■ **Required action**
Scan the entries below for the word "instead" and copy every line where it turns up.

(Data records)
::::::::
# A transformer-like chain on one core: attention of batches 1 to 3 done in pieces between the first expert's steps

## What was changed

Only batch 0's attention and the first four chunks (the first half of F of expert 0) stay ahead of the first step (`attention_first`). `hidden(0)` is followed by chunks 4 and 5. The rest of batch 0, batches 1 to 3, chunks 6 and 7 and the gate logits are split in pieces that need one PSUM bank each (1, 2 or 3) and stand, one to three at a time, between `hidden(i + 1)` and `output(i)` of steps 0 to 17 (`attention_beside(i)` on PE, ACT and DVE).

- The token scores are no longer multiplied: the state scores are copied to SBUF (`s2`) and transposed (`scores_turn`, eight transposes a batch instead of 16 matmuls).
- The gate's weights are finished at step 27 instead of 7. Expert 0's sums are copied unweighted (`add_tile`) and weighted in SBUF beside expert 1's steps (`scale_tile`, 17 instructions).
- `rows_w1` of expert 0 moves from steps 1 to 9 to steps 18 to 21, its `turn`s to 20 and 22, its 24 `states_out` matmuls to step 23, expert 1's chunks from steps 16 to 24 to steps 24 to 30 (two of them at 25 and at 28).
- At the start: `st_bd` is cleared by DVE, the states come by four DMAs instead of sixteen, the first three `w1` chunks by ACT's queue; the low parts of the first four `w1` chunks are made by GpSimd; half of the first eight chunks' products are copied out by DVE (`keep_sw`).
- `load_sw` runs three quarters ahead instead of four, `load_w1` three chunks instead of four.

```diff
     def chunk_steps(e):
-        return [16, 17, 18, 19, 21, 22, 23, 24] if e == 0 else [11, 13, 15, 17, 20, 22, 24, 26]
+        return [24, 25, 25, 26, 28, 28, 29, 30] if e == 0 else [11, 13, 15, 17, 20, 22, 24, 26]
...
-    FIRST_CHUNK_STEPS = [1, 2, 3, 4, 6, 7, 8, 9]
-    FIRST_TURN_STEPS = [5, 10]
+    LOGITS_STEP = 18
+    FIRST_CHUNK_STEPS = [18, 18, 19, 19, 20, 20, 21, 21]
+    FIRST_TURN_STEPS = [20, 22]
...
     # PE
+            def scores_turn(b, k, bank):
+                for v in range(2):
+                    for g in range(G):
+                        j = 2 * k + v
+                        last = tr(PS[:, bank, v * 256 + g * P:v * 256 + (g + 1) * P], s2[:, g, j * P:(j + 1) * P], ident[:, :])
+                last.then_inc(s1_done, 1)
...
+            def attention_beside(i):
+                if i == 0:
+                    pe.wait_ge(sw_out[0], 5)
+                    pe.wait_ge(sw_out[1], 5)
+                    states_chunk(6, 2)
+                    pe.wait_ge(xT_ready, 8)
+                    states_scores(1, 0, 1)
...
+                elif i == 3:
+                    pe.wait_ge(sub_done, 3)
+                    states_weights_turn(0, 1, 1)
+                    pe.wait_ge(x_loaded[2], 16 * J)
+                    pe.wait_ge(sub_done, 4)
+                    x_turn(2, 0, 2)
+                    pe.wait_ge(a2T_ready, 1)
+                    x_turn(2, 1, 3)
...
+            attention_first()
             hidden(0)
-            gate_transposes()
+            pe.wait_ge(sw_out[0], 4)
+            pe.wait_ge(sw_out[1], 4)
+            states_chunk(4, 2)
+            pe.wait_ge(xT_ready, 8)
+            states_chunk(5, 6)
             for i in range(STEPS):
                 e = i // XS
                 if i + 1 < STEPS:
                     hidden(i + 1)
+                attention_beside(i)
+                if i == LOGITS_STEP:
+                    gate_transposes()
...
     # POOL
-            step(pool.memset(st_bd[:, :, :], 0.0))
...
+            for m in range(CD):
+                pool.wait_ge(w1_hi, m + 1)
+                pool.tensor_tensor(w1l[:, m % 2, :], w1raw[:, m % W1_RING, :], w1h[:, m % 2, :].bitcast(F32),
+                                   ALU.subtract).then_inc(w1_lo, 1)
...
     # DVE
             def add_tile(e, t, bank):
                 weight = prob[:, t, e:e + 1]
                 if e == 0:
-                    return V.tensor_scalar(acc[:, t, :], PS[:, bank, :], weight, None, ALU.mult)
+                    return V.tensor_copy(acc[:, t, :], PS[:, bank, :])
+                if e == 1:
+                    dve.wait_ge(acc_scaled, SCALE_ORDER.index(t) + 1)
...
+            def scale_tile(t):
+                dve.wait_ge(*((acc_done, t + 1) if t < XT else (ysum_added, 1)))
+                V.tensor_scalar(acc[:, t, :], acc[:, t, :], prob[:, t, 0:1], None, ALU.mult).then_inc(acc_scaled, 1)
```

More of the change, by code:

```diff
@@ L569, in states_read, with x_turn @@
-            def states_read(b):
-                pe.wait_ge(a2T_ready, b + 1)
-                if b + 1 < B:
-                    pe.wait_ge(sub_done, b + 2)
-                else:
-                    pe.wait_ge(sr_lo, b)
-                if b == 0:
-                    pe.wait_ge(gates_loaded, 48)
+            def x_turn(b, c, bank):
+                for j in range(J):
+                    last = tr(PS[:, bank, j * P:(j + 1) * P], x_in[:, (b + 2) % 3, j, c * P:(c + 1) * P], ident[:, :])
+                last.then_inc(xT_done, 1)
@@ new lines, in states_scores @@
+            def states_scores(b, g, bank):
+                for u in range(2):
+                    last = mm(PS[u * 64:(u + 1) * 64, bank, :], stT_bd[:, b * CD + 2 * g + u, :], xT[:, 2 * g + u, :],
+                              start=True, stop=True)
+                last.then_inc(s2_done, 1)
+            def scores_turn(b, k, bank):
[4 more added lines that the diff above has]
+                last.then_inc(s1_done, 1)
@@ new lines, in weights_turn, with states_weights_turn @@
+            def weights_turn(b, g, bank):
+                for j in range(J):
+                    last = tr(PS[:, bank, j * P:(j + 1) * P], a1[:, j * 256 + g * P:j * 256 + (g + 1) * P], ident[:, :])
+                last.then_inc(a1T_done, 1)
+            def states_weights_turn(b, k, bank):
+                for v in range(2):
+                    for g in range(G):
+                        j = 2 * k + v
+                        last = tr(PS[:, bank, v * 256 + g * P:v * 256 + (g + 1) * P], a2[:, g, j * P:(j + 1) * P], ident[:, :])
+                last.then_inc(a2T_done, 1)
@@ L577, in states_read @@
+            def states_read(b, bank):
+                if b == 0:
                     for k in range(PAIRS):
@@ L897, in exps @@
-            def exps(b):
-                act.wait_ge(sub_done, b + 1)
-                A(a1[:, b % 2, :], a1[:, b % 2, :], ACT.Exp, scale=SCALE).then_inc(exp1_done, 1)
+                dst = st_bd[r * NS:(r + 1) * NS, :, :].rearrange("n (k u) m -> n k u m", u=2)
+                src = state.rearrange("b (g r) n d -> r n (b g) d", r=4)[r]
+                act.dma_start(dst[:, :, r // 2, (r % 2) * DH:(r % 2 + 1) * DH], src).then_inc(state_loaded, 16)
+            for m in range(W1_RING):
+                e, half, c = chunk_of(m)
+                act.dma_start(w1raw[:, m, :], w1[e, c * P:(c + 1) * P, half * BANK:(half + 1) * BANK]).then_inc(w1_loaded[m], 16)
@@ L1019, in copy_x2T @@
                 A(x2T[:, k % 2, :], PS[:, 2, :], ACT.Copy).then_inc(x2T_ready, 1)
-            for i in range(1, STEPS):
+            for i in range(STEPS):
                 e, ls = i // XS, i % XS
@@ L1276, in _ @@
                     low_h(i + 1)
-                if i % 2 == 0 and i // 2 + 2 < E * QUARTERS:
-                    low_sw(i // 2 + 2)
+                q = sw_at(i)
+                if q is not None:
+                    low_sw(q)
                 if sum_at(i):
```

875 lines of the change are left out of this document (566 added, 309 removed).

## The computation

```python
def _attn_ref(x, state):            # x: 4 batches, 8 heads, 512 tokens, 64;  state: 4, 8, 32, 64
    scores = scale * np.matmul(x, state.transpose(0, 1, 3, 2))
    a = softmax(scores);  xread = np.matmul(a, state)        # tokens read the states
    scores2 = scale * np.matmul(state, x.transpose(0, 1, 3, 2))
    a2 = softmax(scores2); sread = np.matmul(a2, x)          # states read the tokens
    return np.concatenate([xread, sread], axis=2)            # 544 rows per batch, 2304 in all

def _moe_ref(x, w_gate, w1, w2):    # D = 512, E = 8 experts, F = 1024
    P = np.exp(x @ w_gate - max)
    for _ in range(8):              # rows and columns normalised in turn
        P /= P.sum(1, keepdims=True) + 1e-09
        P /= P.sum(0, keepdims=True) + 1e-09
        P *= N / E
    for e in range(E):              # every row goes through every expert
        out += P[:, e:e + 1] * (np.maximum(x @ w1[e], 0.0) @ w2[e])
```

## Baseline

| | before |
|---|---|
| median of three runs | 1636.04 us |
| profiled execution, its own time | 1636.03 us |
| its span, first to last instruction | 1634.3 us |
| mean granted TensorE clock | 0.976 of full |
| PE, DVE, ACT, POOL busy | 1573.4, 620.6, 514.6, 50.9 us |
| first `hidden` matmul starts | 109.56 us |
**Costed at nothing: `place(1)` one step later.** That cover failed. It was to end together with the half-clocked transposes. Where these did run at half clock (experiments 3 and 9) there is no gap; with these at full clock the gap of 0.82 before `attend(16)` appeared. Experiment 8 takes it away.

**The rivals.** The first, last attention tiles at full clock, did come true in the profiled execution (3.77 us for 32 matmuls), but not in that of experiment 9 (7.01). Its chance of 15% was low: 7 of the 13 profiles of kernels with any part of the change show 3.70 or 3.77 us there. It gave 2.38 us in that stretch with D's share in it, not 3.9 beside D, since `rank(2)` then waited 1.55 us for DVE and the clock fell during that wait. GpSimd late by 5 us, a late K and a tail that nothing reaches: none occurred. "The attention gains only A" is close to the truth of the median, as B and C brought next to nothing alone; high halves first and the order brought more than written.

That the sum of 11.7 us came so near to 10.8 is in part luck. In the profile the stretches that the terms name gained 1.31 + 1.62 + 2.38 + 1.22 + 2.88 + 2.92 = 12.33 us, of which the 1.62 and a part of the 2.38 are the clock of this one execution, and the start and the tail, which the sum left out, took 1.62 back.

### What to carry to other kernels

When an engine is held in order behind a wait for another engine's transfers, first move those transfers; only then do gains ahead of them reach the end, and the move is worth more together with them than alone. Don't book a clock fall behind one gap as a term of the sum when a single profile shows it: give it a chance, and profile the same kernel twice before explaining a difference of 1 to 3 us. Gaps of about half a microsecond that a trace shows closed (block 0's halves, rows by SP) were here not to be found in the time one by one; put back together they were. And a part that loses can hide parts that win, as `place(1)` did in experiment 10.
::::::::
■ **Exercise result**
- The token scores are no longer multiplied: the state scores are copied to SBUF (`s2`) and transposed (`scores_turn`, eight transposes a batch instead of 16 matmuls).
- The gate's weights are finished at step 27 instead of 7. Expert 0's sums are copied unweighted (`add_tile`) and weighted in SBUF beside expert 1's steps (`scale_tile`, 17 instructions).
- At the start: `st_bd` is cleared by DVE, the states come by four DMAs instead of sixteen, the first three `w1` chunks by ACT's queue; the low parts of the first four `w1` chunks are made by GpSimd; half of the first eight chunks' products are copied out by DVE (`keep_sw`).
- `load_sw` runs three quarters ahead instead of four, `load_w1` three chunks instead of four.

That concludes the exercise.